Source records
────

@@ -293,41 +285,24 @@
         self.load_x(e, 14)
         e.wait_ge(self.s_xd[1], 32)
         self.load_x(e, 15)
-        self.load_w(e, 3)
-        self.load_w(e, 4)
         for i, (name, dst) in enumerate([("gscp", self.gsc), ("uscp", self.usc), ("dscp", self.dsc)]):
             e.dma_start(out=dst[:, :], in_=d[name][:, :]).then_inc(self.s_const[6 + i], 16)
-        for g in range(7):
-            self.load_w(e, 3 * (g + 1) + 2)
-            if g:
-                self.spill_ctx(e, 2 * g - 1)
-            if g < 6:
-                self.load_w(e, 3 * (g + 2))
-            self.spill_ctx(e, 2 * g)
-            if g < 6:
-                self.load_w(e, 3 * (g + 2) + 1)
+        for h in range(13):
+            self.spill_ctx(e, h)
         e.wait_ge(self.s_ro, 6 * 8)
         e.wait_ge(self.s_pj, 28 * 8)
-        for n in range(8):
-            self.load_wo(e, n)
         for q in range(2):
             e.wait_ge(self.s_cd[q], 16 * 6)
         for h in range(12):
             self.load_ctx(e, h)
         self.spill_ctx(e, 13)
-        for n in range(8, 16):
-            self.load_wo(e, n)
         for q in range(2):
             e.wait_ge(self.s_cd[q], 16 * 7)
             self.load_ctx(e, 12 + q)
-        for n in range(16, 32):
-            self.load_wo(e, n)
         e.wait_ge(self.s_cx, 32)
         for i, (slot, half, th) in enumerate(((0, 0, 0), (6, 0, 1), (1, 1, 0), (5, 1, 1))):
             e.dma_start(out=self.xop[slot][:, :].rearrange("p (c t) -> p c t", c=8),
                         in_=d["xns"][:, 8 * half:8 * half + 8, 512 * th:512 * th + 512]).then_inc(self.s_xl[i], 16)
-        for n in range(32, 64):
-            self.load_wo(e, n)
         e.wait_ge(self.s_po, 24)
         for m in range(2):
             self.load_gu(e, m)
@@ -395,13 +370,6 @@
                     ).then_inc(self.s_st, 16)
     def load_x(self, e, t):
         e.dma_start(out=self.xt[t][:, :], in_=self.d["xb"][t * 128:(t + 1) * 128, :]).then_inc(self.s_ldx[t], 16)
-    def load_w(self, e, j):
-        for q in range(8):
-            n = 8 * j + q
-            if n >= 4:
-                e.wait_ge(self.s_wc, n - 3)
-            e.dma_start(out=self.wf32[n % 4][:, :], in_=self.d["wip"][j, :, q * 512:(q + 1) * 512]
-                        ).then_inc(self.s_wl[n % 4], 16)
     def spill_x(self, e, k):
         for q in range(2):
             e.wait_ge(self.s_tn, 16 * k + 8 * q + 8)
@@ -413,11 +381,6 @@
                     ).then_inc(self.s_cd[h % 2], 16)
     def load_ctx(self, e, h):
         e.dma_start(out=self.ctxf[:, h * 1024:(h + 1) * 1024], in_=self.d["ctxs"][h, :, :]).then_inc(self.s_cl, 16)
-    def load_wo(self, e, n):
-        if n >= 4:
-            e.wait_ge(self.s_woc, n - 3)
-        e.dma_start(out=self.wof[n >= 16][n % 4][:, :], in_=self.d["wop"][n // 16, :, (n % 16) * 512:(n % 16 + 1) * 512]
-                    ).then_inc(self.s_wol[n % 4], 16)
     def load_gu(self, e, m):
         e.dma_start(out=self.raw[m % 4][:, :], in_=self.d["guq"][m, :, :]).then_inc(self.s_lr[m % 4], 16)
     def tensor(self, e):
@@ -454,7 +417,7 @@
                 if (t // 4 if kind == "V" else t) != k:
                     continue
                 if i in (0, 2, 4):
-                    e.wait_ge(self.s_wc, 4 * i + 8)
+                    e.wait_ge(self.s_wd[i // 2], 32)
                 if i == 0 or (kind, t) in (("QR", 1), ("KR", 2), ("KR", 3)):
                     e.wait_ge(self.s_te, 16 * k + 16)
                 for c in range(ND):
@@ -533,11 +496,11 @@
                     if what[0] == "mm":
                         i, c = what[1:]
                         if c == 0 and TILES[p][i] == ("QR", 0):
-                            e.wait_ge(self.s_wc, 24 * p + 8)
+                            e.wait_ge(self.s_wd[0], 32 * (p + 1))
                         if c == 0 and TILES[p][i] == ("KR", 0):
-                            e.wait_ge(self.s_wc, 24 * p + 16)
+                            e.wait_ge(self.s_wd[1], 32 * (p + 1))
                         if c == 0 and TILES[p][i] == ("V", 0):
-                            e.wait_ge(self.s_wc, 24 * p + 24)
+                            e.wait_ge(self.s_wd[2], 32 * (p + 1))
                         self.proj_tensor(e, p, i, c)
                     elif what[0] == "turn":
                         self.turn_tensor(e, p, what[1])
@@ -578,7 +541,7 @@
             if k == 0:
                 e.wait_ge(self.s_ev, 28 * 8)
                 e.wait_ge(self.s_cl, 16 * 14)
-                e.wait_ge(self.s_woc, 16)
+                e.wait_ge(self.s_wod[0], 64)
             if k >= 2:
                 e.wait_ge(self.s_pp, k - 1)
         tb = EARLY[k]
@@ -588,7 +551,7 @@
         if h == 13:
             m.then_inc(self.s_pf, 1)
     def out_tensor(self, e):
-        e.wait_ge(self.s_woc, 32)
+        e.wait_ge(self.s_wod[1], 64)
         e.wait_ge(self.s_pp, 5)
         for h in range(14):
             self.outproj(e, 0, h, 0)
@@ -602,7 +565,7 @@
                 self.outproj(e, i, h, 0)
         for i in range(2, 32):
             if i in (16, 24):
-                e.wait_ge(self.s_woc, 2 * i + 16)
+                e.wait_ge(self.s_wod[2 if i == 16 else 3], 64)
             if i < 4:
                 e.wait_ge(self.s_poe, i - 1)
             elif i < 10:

────

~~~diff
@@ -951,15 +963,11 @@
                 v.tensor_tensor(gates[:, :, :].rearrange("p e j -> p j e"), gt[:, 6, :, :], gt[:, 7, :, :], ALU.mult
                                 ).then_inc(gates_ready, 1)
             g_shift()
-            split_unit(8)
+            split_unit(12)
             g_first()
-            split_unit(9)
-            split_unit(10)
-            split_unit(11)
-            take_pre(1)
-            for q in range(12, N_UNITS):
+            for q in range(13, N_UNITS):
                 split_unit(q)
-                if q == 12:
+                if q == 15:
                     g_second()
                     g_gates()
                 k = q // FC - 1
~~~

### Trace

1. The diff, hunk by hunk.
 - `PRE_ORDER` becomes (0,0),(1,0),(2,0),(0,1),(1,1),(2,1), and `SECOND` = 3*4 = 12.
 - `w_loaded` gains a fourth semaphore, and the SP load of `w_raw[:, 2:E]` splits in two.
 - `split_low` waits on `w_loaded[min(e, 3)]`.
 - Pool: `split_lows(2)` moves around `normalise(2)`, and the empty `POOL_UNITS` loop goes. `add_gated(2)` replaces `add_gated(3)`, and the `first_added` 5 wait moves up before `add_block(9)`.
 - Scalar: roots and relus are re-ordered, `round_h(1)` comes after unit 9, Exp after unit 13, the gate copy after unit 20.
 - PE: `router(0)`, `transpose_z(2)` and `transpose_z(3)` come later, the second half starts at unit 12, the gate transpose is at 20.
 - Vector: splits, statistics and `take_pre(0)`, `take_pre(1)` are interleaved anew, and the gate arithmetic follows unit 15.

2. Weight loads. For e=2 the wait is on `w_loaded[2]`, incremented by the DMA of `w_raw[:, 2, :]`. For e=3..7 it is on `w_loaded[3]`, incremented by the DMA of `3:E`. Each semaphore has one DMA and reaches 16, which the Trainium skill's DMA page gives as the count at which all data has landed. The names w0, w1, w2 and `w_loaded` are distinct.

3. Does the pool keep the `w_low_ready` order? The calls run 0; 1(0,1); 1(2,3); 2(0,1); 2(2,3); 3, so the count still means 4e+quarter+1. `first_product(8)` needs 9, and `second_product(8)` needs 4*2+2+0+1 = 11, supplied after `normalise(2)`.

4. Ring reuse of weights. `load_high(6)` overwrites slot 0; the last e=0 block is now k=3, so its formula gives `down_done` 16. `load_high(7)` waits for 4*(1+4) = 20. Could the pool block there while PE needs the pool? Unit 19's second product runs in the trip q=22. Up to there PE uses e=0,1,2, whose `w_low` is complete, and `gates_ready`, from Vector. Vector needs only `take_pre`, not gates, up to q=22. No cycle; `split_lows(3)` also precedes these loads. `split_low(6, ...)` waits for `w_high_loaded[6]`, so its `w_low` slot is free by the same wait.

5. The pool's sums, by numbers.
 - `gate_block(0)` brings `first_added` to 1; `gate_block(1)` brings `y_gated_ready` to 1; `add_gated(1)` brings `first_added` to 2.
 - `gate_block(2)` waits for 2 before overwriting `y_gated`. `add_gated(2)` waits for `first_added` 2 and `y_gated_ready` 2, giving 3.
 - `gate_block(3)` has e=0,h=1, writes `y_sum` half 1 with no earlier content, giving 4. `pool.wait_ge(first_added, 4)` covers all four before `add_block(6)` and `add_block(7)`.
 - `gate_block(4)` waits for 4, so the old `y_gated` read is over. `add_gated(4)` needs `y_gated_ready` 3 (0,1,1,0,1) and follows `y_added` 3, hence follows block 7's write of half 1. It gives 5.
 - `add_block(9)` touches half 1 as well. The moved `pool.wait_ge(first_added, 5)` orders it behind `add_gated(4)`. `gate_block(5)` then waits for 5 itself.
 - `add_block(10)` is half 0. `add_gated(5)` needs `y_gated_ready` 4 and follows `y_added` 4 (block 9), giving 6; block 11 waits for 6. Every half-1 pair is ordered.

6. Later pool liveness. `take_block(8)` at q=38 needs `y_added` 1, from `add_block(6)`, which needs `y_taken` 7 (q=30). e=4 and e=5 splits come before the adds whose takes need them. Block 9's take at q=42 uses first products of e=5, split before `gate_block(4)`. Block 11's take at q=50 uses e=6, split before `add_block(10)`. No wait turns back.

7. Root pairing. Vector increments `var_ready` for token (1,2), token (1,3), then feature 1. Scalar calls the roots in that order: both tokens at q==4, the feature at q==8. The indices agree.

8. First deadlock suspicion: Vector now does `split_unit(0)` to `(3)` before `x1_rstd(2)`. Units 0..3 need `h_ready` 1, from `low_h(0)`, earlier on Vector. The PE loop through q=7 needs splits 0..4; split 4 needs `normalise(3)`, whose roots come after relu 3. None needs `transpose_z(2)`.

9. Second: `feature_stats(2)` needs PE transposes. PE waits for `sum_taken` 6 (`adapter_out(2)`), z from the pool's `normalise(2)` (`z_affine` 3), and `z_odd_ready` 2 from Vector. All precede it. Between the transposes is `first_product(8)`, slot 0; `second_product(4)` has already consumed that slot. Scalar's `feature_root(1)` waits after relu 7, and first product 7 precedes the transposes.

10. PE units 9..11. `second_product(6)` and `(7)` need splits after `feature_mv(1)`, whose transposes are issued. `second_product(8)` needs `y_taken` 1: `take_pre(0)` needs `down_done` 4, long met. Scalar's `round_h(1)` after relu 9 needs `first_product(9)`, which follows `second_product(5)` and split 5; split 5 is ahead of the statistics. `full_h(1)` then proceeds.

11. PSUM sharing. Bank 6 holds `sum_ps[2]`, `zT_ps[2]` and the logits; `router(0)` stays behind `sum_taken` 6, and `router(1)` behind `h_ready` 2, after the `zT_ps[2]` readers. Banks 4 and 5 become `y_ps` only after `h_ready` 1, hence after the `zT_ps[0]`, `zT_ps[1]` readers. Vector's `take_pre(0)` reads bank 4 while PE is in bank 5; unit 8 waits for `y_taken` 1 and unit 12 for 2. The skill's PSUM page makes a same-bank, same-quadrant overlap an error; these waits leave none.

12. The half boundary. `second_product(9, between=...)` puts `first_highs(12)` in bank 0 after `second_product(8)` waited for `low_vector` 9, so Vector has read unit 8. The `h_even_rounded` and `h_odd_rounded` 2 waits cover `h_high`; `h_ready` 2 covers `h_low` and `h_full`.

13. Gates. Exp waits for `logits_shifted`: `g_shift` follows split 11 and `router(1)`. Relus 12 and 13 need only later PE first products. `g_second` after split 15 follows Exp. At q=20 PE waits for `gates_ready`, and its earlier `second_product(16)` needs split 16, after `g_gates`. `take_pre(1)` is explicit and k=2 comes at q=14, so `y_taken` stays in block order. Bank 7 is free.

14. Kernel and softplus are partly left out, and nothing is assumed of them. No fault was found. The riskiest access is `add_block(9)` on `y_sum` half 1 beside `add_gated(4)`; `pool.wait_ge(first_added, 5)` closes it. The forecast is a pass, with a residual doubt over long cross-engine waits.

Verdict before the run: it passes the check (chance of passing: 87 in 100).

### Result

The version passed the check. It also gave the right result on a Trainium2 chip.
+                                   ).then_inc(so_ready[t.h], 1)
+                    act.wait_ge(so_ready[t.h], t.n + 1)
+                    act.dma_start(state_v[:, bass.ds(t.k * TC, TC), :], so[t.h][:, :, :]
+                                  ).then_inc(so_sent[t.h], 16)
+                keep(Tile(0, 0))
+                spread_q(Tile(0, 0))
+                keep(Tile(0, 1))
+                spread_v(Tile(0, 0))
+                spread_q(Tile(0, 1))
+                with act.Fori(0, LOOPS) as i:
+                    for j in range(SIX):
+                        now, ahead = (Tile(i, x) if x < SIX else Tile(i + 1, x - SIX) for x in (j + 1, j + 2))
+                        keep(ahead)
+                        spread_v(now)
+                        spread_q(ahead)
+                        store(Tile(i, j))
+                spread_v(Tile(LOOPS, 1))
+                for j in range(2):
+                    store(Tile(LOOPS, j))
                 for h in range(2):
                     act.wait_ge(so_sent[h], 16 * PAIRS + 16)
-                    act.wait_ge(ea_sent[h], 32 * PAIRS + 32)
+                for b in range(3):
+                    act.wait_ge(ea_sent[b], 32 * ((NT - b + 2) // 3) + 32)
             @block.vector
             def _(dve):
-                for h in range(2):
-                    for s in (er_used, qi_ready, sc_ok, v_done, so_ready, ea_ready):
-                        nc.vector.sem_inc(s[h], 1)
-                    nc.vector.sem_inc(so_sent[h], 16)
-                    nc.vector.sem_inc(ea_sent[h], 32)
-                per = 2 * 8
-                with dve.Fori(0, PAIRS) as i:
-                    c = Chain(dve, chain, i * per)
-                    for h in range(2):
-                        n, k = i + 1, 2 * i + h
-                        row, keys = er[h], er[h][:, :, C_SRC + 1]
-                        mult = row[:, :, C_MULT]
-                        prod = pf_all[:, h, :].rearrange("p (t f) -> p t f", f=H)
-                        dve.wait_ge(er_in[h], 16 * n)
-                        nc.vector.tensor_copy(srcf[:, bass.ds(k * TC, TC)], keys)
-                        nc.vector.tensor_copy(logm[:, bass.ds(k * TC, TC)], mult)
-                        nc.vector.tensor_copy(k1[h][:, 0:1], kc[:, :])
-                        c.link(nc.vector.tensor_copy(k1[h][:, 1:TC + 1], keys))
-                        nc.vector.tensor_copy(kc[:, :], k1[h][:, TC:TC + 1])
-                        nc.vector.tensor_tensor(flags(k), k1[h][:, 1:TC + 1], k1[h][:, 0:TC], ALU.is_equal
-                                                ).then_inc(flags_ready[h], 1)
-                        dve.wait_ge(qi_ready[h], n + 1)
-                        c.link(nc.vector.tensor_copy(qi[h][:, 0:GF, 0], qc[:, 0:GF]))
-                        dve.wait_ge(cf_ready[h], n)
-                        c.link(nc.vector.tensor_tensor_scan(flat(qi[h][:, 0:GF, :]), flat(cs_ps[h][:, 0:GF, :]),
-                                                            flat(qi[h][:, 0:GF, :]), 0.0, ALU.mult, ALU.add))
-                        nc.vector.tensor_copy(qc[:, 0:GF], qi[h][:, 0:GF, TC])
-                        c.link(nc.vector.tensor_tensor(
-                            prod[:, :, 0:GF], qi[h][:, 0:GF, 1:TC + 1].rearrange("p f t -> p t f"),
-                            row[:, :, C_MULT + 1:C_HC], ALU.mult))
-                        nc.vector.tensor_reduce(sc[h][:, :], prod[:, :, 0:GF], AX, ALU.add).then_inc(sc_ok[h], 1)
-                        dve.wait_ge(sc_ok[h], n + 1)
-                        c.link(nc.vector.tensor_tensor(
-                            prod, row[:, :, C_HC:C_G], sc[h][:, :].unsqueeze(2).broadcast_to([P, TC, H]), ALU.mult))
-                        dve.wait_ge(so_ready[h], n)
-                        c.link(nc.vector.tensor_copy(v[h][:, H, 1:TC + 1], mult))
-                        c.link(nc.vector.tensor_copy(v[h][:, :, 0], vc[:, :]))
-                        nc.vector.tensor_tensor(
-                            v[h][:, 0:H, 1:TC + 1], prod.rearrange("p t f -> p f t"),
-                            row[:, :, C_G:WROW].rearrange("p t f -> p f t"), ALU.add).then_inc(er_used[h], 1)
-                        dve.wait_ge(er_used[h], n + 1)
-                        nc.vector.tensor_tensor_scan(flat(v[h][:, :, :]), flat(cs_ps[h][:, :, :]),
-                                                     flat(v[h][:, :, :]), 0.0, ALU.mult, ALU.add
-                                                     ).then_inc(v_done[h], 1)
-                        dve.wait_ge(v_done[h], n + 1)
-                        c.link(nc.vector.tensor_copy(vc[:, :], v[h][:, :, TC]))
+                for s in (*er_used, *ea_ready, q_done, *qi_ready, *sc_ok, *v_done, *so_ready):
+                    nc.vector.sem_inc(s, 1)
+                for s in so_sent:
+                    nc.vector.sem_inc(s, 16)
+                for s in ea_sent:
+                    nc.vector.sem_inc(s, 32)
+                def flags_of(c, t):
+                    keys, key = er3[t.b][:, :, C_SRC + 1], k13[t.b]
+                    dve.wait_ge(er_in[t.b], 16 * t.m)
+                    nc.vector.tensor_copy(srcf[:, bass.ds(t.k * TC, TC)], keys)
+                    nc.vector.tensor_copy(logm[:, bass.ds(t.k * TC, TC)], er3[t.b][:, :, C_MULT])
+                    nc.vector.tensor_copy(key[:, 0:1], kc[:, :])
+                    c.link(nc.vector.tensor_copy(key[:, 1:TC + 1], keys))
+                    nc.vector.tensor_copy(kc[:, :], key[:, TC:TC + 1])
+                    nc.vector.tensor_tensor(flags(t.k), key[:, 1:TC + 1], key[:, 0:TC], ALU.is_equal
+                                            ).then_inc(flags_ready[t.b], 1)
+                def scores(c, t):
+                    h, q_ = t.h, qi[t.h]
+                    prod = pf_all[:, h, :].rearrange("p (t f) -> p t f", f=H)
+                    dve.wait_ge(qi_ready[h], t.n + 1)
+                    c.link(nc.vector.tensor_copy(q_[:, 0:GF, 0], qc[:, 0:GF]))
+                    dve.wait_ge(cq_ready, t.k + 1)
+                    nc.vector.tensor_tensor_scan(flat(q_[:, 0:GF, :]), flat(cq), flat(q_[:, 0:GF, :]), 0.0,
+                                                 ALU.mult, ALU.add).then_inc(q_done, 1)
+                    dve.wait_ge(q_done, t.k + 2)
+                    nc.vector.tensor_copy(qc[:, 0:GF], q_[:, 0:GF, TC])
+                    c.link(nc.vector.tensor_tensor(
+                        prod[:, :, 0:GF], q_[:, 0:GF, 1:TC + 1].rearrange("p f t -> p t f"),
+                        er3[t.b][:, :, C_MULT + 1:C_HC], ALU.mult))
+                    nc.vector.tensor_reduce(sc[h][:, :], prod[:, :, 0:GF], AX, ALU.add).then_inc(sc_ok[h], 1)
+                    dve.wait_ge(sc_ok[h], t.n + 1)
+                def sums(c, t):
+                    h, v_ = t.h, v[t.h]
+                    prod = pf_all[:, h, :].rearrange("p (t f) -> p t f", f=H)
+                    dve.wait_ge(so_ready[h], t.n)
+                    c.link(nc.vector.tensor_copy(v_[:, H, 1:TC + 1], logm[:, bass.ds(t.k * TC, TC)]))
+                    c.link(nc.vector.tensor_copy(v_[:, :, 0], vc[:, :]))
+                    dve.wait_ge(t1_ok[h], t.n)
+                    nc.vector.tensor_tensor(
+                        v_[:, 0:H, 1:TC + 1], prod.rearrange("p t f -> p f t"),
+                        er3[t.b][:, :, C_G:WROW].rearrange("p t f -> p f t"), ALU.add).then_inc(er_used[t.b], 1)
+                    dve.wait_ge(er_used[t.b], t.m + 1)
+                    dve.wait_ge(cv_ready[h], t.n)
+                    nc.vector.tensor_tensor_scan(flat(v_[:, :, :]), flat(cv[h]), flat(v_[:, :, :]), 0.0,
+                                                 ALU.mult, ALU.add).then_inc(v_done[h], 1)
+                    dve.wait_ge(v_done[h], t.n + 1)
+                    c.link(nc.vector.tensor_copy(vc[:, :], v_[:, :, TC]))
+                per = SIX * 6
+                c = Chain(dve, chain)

────

PROBLEM REQUIREMENTS: Identify the lines of the entries containing the string "semaphore". Copy each such line.

YOUR RESPONSE:
 - `w_loaded` gains a fourth semaphore, and the SP load of `w_raw[:, 2:E]` splits in two.
2. Weight loads. For e=2 the wait is on `w_loaded[2]`, incremented by the DMA of `w_raw[:, 2, :]`. For e=3..7 it is on `w_loaded[3]`, incremented by the DMA of `3:E`. Each semaphore has one DMA and reaches 16, which the Trainium skill's DMA page gives as the count at which all data has landed. The names w0, w1, w2 and `w_loaded` are distinct.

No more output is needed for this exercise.